Verifiable Credentials
Verifiable credentials (VCs) are digital statements that can be cryptographically proven, like a digital passport, and are used within systems to assert certain properties or capabilities of an entity.
In the IOTA Identity framework, this is managed with decentralized identifiers (DIDs) on the Tangle. Subjects and issuers use their DIDs for the creation and verification of credentials.
Credentials are statements about an entity, such as properties that the entity possesses or capabilities that they have, like a driver's license, passports, or a person's age. Verifiable credentials (VCs) are statements (e.g., Alice has a driver's license) that can be cryptographically verified by a third party, either online or in person. Additionally, the holder of the VC decides what is shared and who it is shared with.

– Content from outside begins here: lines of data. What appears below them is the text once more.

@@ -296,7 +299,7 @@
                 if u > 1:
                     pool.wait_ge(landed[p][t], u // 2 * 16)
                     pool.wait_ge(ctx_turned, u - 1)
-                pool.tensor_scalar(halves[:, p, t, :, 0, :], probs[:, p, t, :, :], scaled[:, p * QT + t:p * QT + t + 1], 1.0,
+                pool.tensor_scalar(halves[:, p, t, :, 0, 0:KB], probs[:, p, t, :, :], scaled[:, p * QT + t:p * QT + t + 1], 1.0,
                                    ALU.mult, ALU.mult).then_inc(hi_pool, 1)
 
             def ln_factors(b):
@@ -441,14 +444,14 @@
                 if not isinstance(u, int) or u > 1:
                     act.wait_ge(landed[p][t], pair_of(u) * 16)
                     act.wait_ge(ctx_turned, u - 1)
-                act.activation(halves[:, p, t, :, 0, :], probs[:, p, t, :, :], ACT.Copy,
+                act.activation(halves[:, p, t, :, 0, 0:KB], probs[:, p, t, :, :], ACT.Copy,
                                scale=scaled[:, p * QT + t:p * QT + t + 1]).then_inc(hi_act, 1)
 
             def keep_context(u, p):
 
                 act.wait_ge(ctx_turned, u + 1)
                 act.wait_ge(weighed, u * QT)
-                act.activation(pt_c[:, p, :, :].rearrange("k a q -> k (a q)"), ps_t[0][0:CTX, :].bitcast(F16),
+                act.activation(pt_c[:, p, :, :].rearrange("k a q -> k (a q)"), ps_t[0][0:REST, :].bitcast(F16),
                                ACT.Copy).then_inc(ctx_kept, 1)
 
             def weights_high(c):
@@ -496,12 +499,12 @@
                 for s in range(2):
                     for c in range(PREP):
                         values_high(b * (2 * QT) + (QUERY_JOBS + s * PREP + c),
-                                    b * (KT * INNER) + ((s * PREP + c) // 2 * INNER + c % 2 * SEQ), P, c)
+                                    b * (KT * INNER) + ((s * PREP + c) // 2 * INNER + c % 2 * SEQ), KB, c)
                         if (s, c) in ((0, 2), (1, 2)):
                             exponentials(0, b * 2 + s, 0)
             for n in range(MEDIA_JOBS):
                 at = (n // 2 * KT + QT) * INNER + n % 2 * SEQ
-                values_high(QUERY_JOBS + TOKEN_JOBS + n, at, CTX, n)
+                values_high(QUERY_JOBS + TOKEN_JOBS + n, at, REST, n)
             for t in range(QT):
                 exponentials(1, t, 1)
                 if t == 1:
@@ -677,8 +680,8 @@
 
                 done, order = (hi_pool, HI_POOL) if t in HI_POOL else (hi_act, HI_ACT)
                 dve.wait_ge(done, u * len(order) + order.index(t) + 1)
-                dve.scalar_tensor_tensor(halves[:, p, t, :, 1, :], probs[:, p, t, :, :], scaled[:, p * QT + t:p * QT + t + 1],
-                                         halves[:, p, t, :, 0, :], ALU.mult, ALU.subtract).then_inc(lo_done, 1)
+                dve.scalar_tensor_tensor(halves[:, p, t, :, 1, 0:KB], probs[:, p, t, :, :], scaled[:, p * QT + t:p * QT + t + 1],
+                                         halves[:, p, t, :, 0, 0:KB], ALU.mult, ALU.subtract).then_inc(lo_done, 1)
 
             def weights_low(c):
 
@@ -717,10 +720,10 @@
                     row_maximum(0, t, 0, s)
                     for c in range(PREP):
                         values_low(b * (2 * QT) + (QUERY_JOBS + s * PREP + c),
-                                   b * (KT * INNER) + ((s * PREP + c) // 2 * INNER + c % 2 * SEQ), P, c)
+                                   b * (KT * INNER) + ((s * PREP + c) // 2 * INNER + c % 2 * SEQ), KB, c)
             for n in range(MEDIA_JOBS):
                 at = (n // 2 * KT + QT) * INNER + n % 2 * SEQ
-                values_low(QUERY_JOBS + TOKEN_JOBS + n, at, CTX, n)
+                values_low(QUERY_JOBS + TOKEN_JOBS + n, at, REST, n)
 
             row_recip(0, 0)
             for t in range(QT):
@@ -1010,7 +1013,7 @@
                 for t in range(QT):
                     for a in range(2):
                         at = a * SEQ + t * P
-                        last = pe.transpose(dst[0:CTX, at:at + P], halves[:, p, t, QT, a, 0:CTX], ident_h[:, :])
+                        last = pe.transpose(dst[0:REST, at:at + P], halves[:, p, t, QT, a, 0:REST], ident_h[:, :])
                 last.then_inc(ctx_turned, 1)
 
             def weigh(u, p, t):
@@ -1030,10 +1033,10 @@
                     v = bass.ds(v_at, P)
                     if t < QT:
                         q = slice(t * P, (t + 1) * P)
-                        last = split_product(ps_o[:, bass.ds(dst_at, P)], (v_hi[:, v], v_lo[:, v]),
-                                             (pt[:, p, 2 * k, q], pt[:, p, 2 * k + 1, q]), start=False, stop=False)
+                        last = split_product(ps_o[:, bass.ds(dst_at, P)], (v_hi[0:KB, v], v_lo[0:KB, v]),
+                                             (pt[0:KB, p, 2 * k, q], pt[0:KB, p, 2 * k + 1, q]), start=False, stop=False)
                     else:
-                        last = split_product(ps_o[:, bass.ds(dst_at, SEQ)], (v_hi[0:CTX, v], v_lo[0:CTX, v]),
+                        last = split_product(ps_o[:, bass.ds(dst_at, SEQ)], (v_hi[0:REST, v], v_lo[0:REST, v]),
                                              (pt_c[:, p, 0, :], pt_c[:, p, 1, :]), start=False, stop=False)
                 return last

There are several types of actors that play different roles in a Verifiable Credential system. We'll start with a common example of how things work in the world today using physical credentials and centralized databases, and outline the roles that various entities play in the Verifiable Credential system.
Example - Passport Issuance
A government (the issuer) issues a passport asserting citizenship (the Verifiable Credential) to Alice (the subject and Holder), and writes the information to a database (the Verifiable Data Registry). When crossing the border, Alice (the Holder) presents her passport to a border agent (the Verifier), who can verify that Alice (the subject) is indeed a citizen.
Subject: An entity about which claims are made – in this example, that Alice (the subject) is a citizen of this country.
Holder: Any entity with a verifiable credential – Alice (the Holder) possesses the passport (the VC).
Issuer: An entity which asserts claims about a subject – The governing body (the issuer), which is trusted, issues Alice a passport.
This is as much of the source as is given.